Written by Joseph Jones
It was Friday, September 14, 2001. We were still reeling emotionally from the tragic events in New York City and Washington DC three days earlier. Then we learned that the lab system that processed test results for a big chunk of the nation’s blood supply had failed. It was going to be an intense weekend, to say the least.
Who were we? We were the software engineering team responsible for support of that lab information software. The lab software had been a donation from a large pharmaceutical company, and was being used by a busy regional center for viral testing of blood donations. It was old legacy code – not our design and not well-documented. To further complicate matters, it was also a 510(k) medical device and subject to the strictest quality measures. That meant we had to treat the software as a black box and find an answer without modifying the source code or data structures.
We promptly gathered the facts and went into trouble-shooting mode. Meanwhile, we scheduled an update with the stakeholders for first thing Saturday morning and lined up the project plan and schedule. Our database lead and software engineers isolated the cause of the glitch that night. A counter with a 3-digit file size was stuck at “999” and there was no direct way to invoke a reset.
On Saturday, we caucused with the business and IT operations staff to coordinate our findings, the fix options and the target schedule. We couldn’t take the direct route of a SQL data change or increasing the size of the field, but we had found a way to invoke a daemon – a background process – that would re-seed the counter and enable normal operations.
Now the race was on and we needed totally synchronized participation by all the right stakeholders on a Saturday, dialing in from multiple locations for each stage gate meeting as we agreed on the readiness to proceed from step to step in the development life cycle. By midnight, we had the requirements for the fix documented, coded, tested, reviewed, and wrapped up in an installation package with validated instructions for the IT operations team. They opened a maintenance window early Sunday morning and the system was up and running again for the day shift at the regional lab. We monitored heavy catch-up traffic throughout the day and were thankfully able to confirm normal operation again.
How we were able to respond underscores the basic principles of Lean Project Management:
- Eliminate Waste: We avoided bottlenecks in the way that work elements pass among team members through teamwork founded on a strong WBS (work breakdown structure), estimation based on metrics from prior projects with similar parameters, standard processes and a well-exercised project plan that brought crystal clear clarity to everybody’s responsibilities and time commitments.
- Empowerment: We assigned clear responsibilities for deliverables and milestones, and our reviews and communications provided the visibility for the project manager to see progress and keep all stakeholders focused and in synch.
- Respect and Integrity: The analysts, engineers, and testers who worked on this problem exhibited a great deal of dedication to the customer’s mission, needs and requirements. It was a cohesive team effort all-around, with customer users, program management, and IT operations in the loop and expressing their satisfaction once the job was done.
- Deliver Fast: Our proven project plan and estimating parameters, featuring a critical path used on 40 service packages per year, enabled the quick software turnaround and led to speedy resolution of the cause of the problem.

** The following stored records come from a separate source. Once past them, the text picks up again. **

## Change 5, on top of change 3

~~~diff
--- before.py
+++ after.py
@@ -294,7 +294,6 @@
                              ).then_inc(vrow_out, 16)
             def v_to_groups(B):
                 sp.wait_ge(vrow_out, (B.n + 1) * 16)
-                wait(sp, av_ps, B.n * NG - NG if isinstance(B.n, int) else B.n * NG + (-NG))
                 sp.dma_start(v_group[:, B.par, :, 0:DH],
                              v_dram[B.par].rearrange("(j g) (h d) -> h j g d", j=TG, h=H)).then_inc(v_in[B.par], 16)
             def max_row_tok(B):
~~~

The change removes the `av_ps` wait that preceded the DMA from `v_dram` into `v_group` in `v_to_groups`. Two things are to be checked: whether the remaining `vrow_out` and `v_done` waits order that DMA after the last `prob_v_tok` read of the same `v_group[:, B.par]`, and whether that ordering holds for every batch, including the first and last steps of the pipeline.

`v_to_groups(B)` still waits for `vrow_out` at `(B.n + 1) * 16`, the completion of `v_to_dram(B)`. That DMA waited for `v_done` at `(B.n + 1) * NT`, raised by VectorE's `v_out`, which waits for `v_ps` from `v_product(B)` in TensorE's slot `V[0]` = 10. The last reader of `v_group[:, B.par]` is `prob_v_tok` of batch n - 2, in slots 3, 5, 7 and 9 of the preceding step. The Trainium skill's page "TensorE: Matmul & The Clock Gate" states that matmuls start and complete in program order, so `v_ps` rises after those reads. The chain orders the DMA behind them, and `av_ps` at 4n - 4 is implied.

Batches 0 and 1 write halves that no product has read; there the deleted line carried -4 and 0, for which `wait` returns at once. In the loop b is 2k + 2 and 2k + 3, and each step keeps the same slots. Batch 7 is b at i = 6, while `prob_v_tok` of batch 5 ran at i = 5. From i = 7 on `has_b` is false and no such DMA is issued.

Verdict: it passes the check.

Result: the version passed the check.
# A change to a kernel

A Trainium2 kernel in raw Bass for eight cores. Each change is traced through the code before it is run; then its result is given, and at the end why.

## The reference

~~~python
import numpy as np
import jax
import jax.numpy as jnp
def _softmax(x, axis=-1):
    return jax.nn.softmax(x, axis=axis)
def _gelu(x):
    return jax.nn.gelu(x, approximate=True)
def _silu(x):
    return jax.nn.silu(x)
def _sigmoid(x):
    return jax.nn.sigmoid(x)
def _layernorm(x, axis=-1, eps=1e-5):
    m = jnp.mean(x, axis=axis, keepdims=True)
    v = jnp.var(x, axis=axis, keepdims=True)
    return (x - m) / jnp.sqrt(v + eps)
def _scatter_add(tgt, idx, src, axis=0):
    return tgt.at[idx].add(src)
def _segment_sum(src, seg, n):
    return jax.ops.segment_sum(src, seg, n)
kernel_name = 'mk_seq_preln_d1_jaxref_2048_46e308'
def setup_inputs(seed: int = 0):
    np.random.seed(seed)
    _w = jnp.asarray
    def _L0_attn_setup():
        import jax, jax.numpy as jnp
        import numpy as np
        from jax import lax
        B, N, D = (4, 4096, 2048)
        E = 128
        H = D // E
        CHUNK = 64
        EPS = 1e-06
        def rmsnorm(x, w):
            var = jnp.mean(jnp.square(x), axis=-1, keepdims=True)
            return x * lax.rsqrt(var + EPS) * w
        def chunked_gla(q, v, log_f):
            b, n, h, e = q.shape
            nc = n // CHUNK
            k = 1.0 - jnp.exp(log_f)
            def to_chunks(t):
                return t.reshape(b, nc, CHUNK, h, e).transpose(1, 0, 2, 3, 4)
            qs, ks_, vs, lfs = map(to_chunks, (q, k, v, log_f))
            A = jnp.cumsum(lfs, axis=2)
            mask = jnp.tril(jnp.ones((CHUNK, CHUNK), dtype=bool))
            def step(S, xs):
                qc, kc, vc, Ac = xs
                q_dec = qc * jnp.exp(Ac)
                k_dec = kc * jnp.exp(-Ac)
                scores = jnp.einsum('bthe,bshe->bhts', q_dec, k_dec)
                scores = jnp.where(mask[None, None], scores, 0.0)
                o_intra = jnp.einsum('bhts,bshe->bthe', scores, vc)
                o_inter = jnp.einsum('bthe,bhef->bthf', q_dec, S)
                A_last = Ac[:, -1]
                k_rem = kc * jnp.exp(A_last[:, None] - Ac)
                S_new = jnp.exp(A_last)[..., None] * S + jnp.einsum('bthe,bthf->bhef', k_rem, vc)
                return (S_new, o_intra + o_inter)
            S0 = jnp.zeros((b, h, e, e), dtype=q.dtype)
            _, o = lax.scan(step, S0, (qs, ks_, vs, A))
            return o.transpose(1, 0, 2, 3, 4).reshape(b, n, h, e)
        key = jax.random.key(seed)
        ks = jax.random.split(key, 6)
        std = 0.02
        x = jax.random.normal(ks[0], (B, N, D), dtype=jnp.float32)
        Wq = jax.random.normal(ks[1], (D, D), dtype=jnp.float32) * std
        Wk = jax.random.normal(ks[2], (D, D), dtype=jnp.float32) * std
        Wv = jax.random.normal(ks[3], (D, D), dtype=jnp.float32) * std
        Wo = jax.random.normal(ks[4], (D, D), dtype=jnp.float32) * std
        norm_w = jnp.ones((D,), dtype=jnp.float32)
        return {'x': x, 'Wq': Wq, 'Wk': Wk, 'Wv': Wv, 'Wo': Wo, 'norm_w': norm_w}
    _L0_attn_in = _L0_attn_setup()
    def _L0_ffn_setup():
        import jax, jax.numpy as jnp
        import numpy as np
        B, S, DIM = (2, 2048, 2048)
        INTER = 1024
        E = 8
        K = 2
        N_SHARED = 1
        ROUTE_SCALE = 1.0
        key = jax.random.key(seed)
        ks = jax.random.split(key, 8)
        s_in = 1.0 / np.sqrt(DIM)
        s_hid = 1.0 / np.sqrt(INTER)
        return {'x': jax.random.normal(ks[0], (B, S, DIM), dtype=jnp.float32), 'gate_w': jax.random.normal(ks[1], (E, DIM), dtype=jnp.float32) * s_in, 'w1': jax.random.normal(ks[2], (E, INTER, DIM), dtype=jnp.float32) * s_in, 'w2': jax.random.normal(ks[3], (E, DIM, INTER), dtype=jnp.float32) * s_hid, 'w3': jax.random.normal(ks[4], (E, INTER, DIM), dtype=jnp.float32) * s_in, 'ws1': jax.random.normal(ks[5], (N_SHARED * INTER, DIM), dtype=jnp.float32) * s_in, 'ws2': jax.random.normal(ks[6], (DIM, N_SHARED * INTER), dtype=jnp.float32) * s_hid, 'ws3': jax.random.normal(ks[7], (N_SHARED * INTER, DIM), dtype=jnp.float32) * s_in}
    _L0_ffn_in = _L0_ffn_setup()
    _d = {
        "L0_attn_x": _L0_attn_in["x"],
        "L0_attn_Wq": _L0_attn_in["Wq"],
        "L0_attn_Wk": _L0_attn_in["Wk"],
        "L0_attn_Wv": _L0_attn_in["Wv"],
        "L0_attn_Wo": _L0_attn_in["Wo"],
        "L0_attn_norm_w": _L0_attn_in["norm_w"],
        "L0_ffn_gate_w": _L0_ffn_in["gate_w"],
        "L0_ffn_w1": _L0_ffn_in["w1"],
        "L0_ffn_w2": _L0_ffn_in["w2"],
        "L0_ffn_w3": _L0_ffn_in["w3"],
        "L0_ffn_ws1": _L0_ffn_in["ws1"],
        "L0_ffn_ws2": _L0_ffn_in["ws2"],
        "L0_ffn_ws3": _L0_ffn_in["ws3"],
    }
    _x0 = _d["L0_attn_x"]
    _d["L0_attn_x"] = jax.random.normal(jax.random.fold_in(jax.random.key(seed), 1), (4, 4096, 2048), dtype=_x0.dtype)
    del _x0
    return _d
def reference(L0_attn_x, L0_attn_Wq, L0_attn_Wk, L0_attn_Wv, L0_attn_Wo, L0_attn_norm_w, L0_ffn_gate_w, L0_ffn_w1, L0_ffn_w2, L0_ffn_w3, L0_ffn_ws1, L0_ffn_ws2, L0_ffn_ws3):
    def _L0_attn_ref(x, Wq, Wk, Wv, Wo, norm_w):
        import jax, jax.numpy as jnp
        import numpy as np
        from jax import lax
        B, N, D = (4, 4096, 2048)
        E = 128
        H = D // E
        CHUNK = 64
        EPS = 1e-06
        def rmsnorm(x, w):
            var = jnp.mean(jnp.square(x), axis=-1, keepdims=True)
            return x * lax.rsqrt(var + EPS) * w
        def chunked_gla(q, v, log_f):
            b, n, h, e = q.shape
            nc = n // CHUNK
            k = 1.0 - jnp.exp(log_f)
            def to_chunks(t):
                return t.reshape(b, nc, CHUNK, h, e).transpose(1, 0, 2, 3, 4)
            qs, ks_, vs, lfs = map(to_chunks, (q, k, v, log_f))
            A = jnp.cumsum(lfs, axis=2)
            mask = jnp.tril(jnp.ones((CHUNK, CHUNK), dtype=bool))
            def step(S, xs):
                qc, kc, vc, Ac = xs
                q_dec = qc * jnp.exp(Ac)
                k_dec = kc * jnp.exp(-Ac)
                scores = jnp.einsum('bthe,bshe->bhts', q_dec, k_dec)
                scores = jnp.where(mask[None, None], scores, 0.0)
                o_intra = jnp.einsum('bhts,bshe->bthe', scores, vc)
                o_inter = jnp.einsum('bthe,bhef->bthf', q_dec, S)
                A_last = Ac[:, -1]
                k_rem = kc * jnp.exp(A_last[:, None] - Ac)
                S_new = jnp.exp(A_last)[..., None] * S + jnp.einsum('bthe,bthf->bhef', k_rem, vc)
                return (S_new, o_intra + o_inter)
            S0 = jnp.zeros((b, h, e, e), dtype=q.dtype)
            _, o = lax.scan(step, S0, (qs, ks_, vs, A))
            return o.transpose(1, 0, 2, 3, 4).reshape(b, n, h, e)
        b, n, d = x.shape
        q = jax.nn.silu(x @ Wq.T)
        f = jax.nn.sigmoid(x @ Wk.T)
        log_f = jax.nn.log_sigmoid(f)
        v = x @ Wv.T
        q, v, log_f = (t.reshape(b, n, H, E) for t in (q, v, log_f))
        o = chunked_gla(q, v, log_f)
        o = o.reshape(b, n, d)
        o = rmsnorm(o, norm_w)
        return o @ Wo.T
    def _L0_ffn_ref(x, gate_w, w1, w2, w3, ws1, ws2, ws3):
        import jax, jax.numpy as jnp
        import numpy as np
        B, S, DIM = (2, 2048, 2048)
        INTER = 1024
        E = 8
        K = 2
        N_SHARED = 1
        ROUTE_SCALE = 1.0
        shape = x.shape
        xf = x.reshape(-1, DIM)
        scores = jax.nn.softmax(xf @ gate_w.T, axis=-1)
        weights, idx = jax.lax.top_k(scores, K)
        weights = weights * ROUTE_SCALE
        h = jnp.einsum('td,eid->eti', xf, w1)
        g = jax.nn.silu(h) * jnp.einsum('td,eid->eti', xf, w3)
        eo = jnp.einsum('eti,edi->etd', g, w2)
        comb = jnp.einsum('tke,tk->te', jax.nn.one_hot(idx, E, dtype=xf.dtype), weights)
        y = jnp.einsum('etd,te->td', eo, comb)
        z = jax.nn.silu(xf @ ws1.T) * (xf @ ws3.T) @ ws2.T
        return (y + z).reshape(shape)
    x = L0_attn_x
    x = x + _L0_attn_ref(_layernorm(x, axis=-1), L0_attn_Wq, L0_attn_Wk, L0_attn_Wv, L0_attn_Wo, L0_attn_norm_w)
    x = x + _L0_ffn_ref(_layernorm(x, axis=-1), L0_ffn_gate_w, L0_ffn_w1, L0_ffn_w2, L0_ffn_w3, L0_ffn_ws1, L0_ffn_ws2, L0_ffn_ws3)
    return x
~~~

- Amplify Learning: With the right stakeholders involved from each discipline, we were able to apply our collective intelligence to confirming the cause of the problem and stimulating multiple options for solving it. By having a tight project script and drawing upon past metrics, we kept everybody focused and productive when they were needed.
- See the Whole: We used the Saturday morning meeting to get all the stakeholders aligned on understanding the problem and its cause, its impact, the options, and agreeing on the best plan for getting it done.
- Risk Management: We followed up on this exercise with a risk assessment of other counters in the system and when they were likely to reach capacity, based on their level of activity, so that we could put preventive measures in place.
These Lean principles are even more instructive when viewed in the context of Barry Boehm’s landmark book “Software Engineering Economics.” Boehm defines the factors that impact the technical quality, schedule, and cost of software projects. The top five parameters are listed below (in order of the least to the most risk and impact) with supporting examples from our lab system effort:
- Applications experience – we had started assembling the team to work with this code about 18 months earlier, and our understanding benefited from having to reverse engineer it to get the documentation up to date.
- Timing constraints – while Boehm’s original definition pertained to software execution time, the critical time factor in this case was “ASAP!”
- Required reliability – this software had to perform its intended functions without defect because, ultimately, lives were at stake.
- Product complexity – while this patch routine would be classified as low in complexity, the legacy software itself was a major plate of spaghetti.
- Personnel/team capability – the individuals who worked this problem would rate above average to high in analyst, applications, programmer, and language skills and experience, but the key to success was the mission dedication and cohesiveness shared across the entire team.
A few years after Boehm’s book, I saw a follow-up article that cited his software drivers and added an even bigger influence – Project Management. As today’s world demands higher quality, faster and cheaper, doesn’t it just make sense to apply Lean to the biggest impact driver of all?